▸ **To do**
Nothing outside the range is wanted. Repeat exactly the lines below from the one with "D. deadlock or" through the one with "G. a read of".

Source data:
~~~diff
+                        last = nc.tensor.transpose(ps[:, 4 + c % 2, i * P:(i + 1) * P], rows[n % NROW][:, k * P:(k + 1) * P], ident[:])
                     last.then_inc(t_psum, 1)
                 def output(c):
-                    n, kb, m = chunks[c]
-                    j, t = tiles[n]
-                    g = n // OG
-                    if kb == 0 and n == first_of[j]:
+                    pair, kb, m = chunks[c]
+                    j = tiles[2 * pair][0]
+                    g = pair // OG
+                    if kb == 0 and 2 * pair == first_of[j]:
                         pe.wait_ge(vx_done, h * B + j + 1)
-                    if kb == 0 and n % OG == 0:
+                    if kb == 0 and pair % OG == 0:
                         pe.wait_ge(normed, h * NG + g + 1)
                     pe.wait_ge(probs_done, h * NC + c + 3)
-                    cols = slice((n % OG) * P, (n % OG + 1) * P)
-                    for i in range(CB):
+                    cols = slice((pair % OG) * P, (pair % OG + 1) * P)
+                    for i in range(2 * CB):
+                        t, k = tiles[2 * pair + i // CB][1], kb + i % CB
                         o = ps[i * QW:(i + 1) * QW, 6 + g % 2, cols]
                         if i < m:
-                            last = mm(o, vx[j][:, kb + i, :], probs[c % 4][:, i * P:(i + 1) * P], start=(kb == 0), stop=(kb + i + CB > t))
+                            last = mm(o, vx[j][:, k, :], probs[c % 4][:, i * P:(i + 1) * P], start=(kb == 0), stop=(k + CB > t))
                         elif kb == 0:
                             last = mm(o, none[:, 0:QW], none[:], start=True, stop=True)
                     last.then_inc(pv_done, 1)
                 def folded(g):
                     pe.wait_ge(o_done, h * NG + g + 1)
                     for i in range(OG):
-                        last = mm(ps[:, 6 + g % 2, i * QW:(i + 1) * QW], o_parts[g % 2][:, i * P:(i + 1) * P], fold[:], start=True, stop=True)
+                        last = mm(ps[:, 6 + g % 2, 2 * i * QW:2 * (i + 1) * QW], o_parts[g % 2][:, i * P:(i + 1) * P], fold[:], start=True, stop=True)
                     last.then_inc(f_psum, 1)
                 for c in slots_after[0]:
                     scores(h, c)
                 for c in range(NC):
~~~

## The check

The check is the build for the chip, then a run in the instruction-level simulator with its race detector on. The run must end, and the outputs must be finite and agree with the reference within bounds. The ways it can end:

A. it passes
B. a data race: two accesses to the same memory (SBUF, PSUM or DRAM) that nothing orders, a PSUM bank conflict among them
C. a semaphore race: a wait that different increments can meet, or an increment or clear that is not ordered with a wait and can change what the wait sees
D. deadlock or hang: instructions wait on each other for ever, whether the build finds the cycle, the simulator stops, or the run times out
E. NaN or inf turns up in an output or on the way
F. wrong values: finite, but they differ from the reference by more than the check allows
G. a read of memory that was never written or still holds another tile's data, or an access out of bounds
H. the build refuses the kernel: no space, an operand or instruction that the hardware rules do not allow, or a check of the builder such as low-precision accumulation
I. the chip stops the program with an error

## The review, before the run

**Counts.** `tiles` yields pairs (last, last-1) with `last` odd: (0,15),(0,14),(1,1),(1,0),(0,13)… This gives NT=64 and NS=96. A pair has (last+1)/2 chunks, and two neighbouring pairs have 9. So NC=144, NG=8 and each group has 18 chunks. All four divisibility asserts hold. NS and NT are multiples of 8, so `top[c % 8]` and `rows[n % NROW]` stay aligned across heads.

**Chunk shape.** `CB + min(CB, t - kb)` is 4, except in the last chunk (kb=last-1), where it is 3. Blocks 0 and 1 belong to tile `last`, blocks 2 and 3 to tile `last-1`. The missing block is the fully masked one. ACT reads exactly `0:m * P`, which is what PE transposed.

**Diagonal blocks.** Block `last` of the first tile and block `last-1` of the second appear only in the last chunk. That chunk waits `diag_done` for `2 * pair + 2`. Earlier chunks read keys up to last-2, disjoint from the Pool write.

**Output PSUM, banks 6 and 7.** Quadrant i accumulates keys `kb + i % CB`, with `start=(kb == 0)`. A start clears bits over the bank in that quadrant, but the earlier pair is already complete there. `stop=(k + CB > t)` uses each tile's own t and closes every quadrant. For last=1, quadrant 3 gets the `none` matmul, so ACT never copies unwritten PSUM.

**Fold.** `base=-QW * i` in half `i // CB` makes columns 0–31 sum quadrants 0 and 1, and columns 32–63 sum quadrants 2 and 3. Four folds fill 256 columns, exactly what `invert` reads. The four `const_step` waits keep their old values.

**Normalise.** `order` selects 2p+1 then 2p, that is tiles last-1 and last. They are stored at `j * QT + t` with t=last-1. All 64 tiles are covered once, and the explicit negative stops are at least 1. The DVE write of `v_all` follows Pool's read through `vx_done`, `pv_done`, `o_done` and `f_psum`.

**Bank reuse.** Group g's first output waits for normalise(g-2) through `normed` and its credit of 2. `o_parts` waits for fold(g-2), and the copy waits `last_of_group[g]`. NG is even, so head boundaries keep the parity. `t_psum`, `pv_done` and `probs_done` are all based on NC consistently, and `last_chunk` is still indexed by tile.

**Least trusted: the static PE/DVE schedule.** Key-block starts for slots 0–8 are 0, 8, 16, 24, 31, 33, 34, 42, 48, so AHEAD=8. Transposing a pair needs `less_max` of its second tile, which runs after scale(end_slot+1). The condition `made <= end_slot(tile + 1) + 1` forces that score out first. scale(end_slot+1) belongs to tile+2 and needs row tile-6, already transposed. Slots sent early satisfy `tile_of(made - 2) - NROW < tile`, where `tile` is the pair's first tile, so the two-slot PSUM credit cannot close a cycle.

▸ **Output of the task**
D. deadlock or hang: instructions wait on each other for ever, whether the build finds the cycle, the simulator stops, or the run times out
E. NaN or inf turns up in an output or on the way
F. wrong values: finite, but they differ from the reference by more than the check allows
G. a read of memory that was never written or still holds another tile's data, or an access out of bounds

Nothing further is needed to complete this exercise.